What you have to do:
Every line in the records below between the one holding "dve.wait_ge(cross_ready, s + 1)" and the one holding "dve.wait_ge(gsq_ready, s + 1)", inclusive, is to be set down exactly; all other lines are to be left out.

(Data extracted from a collection)
▬▬▬

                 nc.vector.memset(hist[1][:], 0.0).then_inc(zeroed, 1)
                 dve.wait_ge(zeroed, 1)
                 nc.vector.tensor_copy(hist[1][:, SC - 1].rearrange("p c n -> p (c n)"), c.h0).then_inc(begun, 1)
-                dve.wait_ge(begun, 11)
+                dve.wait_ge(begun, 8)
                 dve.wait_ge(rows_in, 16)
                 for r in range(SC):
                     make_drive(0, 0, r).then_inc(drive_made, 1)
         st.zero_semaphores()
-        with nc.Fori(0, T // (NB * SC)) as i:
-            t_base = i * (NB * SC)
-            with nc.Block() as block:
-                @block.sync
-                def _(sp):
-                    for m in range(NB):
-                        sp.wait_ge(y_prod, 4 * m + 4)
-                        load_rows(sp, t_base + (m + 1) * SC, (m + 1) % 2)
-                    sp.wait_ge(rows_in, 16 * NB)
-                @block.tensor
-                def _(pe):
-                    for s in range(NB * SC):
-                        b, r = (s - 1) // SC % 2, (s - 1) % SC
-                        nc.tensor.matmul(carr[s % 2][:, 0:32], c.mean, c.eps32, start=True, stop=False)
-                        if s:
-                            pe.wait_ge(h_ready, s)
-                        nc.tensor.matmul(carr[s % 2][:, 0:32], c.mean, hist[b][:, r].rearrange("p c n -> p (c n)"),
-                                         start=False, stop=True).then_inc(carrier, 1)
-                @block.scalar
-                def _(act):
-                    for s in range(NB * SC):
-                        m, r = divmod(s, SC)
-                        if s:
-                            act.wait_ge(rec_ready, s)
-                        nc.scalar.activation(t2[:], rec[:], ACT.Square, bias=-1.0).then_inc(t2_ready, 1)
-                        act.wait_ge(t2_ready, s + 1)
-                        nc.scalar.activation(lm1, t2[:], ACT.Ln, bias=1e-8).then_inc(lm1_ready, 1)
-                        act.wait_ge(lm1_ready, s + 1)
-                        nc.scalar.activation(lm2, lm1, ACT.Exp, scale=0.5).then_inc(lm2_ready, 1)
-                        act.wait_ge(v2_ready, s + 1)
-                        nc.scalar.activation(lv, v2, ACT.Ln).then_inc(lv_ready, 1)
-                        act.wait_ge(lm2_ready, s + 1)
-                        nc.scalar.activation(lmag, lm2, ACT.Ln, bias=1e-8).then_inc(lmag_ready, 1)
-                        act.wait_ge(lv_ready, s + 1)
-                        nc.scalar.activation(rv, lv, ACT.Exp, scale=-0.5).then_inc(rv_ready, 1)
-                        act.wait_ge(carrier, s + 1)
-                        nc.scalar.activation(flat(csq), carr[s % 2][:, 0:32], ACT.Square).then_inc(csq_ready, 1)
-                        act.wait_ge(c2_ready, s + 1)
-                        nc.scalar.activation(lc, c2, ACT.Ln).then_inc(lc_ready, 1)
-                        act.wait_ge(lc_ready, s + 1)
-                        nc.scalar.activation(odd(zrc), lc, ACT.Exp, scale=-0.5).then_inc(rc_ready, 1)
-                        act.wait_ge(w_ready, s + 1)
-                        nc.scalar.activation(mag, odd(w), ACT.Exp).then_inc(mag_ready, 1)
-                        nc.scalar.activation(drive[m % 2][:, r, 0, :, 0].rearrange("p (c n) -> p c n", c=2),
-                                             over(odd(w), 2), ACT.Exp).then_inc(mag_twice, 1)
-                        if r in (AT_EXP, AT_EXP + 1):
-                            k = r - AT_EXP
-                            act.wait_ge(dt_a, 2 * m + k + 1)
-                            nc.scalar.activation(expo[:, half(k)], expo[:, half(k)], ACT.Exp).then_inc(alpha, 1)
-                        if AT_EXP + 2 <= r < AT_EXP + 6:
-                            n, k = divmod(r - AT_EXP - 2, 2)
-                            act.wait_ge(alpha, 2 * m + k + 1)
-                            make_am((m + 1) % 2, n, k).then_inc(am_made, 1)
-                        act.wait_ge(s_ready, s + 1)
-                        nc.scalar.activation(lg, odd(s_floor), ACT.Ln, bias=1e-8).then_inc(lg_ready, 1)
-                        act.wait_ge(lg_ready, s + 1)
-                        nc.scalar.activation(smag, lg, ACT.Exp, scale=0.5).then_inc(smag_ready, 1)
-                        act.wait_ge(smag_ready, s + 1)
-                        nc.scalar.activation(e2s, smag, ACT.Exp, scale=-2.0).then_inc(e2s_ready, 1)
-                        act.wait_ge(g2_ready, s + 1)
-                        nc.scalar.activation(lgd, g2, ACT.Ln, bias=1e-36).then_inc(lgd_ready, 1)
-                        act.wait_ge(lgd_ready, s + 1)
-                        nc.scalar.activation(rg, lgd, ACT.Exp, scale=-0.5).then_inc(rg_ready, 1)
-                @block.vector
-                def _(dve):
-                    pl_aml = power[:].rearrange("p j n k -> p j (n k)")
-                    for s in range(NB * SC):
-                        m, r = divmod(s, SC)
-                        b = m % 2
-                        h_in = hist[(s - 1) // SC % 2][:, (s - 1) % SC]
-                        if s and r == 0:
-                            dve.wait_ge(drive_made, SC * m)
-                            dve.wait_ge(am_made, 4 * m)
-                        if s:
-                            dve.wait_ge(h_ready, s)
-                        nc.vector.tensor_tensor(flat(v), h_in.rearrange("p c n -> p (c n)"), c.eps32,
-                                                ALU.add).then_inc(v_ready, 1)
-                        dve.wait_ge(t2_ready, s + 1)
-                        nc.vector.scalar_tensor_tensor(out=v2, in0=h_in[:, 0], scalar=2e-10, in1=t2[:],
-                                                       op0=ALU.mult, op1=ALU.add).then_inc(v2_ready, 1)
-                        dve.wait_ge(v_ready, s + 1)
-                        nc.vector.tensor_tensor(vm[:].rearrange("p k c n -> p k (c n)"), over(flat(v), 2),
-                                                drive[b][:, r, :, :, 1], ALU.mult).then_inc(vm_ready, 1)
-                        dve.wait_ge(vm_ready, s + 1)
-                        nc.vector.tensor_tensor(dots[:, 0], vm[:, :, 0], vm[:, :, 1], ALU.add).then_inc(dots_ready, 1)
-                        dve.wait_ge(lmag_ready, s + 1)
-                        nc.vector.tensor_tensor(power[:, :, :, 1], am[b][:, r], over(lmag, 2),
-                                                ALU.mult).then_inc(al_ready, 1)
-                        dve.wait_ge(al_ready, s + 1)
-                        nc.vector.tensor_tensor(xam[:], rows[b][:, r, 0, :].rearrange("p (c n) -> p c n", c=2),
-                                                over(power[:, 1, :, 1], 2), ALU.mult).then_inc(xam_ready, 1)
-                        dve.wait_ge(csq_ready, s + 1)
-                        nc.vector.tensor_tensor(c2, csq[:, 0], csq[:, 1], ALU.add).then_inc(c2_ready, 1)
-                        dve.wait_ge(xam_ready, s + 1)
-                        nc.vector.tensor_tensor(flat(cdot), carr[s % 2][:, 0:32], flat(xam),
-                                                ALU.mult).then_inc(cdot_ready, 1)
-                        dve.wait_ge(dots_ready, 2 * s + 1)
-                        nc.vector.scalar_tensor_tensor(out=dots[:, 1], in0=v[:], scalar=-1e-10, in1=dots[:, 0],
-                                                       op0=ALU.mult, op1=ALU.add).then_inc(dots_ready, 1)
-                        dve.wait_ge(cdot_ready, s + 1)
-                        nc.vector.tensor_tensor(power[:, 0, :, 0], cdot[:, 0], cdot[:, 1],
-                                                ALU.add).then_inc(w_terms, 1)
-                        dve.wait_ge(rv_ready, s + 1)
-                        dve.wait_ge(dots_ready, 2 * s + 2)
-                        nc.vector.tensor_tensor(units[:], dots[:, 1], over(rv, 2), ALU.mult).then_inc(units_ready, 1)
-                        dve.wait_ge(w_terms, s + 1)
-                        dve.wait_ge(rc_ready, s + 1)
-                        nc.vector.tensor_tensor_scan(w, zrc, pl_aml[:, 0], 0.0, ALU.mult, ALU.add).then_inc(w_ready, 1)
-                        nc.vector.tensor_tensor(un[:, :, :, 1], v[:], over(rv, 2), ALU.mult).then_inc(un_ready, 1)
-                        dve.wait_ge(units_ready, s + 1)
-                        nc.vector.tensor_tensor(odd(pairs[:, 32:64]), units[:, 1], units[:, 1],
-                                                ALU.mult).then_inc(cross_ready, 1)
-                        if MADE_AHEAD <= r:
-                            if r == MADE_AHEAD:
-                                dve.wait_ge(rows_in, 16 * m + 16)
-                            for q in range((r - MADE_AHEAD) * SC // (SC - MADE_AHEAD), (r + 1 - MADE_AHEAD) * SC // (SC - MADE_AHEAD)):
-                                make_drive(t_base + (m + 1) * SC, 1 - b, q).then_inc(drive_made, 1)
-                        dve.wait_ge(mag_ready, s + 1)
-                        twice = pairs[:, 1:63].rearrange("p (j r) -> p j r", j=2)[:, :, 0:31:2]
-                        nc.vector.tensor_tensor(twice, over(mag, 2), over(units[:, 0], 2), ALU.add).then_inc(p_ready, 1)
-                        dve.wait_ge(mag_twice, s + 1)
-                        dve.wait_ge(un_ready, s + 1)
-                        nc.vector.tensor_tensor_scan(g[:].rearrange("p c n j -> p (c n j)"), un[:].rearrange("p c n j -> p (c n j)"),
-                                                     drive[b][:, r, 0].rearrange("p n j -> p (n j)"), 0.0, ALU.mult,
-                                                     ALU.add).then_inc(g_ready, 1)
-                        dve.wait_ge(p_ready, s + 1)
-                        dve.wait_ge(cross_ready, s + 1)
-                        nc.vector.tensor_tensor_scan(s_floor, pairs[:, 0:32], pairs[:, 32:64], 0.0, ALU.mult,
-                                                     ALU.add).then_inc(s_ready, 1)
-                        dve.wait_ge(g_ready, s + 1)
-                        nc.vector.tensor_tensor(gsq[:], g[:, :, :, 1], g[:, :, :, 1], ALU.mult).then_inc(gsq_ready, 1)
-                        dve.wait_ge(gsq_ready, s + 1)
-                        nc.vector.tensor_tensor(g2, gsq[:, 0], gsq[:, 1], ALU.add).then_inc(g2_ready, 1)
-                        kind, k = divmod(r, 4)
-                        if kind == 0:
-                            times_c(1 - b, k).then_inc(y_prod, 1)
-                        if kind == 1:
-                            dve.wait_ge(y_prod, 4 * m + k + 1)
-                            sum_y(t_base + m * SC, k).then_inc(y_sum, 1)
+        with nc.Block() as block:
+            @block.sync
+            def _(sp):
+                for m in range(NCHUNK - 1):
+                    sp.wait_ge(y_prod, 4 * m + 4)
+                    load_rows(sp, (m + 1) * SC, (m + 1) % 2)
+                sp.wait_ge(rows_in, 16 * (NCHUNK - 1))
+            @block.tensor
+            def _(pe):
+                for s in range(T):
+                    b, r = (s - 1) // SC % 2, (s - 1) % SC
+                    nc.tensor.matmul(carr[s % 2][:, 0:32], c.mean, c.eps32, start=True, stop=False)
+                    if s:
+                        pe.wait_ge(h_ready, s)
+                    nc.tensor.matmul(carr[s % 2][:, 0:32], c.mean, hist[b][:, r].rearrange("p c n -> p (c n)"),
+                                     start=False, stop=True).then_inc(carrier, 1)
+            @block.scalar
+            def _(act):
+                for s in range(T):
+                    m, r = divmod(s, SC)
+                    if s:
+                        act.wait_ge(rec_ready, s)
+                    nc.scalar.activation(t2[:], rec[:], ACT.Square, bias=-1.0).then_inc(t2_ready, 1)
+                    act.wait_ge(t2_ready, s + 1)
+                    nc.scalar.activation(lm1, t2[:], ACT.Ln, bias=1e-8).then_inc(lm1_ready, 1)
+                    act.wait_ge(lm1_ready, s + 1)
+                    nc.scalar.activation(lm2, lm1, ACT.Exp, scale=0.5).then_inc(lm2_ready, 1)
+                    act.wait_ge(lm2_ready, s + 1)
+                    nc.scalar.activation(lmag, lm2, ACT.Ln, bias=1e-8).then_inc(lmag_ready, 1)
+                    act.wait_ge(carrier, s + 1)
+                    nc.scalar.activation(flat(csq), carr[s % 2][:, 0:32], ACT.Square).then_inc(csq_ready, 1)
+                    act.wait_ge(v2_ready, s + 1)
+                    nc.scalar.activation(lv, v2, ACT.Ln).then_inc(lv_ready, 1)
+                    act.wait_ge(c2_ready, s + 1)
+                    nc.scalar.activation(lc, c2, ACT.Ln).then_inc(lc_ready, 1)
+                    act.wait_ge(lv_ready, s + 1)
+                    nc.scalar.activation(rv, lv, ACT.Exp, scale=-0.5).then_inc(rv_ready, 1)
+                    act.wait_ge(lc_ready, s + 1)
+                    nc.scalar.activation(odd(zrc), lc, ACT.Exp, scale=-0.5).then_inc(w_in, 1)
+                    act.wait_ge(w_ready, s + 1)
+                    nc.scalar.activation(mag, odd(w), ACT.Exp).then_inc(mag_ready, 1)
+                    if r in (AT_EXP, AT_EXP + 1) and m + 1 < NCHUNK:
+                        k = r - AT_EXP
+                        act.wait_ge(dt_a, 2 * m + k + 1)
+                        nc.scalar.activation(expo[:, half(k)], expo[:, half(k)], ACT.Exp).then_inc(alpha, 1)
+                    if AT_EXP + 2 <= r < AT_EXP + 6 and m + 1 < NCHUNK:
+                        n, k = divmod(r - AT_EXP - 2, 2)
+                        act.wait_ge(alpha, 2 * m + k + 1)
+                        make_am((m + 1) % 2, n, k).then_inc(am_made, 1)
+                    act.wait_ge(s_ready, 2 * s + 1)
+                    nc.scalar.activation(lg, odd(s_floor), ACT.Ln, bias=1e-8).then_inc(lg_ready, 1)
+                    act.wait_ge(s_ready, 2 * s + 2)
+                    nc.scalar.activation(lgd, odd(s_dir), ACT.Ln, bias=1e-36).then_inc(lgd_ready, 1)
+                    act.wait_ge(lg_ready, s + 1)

▬▬▬

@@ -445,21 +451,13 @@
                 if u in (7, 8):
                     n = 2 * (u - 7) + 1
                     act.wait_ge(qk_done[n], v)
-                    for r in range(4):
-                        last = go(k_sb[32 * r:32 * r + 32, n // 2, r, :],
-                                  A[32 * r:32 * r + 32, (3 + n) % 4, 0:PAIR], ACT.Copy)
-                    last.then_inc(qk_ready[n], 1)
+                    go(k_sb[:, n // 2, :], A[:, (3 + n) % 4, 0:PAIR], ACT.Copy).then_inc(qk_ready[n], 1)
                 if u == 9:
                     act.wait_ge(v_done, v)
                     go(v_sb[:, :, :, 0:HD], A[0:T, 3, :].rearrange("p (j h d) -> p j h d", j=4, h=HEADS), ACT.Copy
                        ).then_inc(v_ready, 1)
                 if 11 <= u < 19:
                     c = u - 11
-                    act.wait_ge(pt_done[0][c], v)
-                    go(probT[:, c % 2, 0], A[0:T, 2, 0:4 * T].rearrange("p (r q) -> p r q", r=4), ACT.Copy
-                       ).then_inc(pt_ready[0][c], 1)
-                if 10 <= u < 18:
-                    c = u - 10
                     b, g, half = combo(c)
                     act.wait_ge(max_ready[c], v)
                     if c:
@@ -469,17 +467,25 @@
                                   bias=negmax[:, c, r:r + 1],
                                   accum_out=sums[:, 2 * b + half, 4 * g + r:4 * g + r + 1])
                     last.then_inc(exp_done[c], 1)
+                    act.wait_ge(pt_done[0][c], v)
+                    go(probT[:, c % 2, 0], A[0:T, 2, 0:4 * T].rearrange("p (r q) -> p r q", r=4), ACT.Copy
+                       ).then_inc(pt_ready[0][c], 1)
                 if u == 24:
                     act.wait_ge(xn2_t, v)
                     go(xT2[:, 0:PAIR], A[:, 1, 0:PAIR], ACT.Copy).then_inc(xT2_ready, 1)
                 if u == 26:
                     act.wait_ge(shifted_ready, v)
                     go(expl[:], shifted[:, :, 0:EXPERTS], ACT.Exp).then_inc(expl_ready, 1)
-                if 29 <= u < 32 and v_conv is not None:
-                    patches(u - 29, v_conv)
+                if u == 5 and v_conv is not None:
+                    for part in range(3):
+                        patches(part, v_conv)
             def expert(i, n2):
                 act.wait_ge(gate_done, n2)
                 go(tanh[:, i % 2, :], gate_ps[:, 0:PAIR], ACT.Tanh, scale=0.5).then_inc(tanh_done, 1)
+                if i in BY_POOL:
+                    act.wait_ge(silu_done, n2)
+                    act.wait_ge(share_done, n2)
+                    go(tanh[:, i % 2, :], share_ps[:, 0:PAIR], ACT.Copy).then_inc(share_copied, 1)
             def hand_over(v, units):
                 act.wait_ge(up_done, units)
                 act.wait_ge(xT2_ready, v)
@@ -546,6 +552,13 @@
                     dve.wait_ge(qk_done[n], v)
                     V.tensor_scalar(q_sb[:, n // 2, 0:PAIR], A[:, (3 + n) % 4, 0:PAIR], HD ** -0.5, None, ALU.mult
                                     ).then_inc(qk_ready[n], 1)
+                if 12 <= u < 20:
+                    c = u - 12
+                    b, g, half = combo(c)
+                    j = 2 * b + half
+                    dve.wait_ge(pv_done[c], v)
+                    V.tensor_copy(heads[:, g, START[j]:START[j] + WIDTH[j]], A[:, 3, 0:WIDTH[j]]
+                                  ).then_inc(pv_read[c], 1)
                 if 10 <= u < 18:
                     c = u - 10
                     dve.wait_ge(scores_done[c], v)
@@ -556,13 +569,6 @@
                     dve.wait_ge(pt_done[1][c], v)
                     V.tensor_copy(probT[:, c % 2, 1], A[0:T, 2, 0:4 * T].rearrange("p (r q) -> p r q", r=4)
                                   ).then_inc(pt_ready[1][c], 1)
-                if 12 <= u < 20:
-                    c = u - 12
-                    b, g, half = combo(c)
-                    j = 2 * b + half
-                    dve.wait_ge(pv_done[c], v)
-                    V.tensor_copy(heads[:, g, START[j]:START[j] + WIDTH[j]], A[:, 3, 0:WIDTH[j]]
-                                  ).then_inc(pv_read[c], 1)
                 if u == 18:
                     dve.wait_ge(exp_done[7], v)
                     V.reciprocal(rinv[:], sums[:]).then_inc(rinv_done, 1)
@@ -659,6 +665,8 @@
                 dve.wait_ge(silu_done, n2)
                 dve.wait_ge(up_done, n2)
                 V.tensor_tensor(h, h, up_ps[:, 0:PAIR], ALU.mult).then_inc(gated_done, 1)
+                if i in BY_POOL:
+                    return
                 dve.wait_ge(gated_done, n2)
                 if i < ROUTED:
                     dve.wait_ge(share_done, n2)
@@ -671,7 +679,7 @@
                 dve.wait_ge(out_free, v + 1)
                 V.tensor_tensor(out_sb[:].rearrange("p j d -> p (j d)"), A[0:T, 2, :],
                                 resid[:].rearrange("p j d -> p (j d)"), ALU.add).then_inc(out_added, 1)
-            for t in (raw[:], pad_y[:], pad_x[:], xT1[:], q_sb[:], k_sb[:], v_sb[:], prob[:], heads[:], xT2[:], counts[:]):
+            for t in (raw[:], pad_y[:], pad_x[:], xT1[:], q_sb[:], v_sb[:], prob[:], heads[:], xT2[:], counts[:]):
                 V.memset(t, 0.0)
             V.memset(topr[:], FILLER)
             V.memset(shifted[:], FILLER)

▬▬▬

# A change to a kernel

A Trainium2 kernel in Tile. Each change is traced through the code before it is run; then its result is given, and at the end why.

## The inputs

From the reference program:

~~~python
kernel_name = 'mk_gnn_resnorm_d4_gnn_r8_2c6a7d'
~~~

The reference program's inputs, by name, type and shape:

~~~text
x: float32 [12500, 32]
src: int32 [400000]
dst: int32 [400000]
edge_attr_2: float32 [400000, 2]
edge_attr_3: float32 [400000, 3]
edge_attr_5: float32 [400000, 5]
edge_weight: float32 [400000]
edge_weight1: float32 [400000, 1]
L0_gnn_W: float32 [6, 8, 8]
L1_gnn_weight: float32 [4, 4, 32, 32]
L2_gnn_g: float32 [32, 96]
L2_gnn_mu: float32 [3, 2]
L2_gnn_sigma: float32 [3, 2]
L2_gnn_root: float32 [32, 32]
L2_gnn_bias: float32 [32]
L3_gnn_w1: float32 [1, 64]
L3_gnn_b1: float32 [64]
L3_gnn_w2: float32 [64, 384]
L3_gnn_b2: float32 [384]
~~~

▬▬▬

Response:
-                        dve.wait_ge(cross_ready, s + 1)
-                        nc.vector.tensor_tensor_scan(s_floor, pairs[:, 0:32], pairs[:, 32:64], 0.0, ALU.mult,
-                                                     ALU.add).then_inc(s_ready, 1)
-                        dve.wait_ge(g_ready, s + 1)
-                        nc.vector.tensor_tensor(gsq[:], g[:, :, :, 1], g[:, :, :, 1], ALU.mult).then_inc(gsq_ready, 1)
-                        dve.wait_ge(gsq_ready, s + 1)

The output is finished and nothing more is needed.